■ Input material:
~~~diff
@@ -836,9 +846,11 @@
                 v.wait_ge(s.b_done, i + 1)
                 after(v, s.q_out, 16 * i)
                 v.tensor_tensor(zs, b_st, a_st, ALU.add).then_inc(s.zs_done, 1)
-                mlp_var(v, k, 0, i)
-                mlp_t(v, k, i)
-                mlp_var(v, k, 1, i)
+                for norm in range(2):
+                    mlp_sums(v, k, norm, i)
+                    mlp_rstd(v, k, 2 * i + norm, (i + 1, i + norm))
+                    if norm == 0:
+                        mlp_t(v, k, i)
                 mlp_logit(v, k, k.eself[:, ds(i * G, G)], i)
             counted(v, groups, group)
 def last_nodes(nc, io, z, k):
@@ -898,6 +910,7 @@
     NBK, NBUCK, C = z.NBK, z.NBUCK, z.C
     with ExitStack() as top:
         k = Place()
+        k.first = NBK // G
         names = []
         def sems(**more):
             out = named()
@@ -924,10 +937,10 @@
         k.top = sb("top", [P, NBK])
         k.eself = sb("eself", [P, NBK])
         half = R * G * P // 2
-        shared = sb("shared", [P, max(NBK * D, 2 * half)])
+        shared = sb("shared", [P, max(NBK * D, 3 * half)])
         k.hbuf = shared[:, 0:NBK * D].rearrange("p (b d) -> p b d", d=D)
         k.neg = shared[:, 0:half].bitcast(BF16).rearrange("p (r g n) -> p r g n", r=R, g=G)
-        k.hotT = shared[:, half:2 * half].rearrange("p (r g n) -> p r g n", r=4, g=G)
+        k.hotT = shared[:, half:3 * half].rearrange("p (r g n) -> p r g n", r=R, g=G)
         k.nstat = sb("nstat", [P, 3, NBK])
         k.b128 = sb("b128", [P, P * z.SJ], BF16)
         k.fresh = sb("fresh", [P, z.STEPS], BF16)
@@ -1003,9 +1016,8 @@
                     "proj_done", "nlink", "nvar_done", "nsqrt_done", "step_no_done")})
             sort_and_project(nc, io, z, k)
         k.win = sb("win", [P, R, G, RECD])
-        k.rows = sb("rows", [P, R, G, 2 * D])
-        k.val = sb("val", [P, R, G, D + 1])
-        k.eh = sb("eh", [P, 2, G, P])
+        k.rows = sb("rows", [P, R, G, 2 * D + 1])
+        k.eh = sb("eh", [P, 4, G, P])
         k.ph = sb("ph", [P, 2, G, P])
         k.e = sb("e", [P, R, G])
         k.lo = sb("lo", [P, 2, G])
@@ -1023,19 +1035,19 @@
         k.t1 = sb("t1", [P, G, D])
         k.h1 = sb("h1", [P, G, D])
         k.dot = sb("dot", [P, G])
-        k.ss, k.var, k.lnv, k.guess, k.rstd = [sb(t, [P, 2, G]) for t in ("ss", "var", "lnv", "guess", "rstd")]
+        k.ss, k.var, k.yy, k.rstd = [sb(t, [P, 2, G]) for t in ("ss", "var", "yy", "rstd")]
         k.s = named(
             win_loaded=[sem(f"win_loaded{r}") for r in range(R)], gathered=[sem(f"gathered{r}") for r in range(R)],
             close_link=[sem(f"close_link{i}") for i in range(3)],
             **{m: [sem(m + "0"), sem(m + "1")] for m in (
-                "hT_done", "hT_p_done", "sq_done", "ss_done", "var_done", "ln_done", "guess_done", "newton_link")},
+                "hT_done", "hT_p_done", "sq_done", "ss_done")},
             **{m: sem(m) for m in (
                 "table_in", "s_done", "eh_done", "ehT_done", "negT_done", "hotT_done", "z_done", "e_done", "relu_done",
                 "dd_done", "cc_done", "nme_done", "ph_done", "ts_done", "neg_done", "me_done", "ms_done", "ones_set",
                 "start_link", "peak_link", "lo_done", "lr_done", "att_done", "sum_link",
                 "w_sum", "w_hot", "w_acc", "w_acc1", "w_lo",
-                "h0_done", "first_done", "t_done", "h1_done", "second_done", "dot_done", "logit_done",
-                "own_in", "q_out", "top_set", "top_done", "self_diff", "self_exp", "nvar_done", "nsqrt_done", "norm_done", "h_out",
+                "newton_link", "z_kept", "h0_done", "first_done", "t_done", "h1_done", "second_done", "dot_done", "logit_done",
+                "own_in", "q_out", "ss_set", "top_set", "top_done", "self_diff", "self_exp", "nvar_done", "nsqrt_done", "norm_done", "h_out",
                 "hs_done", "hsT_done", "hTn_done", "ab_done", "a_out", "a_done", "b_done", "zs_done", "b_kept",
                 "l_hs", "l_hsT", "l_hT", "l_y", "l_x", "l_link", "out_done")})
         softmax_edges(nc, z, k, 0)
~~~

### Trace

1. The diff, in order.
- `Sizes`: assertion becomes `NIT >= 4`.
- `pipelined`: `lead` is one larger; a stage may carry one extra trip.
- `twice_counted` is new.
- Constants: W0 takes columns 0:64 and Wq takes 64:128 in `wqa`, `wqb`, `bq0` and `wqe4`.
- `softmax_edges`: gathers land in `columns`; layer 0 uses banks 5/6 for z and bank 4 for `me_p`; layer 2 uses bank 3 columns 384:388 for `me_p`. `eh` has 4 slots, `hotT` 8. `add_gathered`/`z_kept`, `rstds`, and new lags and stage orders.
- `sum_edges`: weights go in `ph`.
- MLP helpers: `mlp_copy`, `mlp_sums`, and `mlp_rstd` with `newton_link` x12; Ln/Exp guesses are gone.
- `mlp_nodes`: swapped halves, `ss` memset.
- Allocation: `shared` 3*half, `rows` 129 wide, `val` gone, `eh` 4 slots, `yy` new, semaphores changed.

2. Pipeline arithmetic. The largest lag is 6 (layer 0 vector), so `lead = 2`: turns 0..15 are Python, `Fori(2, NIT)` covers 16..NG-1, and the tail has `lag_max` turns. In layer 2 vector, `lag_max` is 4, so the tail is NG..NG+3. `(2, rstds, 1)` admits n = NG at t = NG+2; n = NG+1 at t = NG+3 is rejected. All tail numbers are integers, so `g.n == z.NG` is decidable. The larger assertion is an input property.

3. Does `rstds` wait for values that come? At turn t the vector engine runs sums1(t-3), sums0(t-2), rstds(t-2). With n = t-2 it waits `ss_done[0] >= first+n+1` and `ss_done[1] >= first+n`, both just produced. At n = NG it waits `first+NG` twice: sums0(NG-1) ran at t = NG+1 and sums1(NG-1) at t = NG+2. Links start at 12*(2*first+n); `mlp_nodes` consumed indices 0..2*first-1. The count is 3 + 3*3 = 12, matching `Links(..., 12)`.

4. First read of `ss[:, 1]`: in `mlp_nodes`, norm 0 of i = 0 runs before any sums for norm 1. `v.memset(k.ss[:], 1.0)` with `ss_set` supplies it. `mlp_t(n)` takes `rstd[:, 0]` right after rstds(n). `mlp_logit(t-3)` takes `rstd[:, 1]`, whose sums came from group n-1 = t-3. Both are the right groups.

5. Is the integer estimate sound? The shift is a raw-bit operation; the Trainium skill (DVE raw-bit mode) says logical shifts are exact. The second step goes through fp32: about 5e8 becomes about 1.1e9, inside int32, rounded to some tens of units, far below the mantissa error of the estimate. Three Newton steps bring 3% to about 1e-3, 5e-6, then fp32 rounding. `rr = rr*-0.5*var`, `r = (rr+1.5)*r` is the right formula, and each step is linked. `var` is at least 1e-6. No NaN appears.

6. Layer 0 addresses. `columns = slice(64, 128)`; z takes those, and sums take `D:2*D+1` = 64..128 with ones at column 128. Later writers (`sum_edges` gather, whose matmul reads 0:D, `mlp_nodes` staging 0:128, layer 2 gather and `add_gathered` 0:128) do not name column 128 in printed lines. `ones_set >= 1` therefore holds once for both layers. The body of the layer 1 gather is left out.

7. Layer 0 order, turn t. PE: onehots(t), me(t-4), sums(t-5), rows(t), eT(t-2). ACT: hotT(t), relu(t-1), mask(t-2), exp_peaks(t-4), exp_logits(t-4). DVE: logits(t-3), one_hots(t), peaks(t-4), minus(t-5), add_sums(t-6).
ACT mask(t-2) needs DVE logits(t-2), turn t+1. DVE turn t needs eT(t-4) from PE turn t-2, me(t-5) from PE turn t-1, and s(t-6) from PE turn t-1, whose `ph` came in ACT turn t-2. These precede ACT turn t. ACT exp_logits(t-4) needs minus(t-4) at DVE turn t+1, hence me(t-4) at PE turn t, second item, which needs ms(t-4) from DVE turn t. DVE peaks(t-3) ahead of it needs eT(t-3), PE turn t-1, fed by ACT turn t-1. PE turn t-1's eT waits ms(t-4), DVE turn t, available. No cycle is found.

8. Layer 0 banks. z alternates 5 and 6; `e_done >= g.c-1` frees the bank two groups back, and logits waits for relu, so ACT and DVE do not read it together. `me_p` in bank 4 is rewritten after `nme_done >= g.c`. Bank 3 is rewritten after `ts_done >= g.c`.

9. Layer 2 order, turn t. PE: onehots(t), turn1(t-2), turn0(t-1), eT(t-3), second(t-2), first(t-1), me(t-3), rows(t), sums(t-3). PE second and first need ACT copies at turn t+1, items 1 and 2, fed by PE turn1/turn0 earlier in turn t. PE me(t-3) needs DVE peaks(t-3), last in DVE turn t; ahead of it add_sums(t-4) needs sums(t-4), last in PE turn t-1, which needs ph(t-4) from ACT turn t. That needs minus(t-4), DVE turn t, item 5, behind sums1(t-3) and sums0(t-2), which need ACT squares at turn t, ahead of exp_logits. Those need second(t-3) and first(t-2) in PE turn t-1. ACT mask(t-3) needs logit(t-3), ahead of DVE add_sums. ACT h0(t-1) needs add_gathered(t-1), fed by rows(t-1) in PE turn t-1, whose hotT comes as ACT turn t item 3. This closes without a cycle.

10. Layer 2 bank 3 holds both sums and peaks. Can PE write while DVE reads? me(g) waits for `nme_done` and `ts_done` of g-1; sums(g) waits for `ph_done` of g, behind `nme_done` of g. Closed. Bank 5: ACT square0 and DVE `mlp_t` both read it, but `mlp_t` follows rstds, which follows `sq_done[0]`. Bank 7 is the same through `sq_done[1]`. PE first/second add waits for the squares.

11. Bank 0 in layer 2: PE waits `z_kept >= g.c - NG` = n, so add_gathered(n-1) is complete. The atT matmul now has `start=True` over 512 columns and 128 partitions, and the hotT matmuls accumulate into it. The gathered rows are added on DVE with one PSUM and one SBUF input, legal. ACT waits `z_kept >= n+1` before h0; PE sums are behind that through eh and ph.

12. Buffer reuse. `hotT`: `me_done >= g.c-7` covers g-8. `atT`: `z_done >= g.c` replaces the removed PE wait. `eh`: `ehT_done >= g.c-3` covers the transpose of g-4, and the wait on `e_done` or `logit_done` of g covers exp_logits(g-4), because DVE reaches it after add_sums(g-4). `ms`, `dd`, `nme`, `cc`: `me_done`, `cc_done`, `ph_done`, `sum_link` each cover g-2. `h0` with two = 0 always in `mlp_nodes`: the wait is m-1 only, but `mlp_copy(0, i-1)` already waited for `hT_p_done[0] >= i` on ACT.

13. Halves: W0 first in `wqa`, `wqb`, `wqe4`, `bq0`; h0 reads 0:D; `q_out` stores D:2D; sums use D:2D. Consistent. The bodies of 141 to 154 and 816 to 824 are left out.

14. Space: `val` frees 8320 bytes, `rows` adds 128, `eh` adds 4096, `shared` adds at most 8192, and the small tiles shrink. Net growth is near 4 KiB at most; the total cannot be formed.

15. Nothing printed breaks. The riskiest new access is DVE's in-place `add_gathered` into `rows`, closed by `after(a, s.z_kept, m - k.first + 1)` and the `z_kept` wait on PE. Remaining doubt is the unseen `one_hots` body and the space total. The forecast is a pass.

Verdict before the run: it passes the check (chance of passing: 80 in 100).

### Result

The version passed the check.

■ What you have to do: What do the lines above say from the one containing "new, semaphores changed." down to the one containing "2. Pipeline arithmetic."? Return them exactly, both end lines included, and only them.

■ Response to the task:
- Allocation: `shared` 3*half, `rows` 129 wide, `val` gone, `eh` 4 slots, `yy` new, semaphores changed.

2. Pipeline arithmetic. The largest lag is 6 (layer 0 vector), so `lead = 2`: turns 0..15 are Python, `Fori(2, NIT)` covers 16..NG-1, and the tail has `lag_max` turns. In layer 2 vector, `lag_max` is 4, so the tail is NG..NG+3. `(2, rstds, 1)` admits n = NG at t = NG+2; n = NG+1 at t = NG+3 is rejected. All tail numbers are integers, so `g.n == z.NG` is decidable. The larger assertion is an input property.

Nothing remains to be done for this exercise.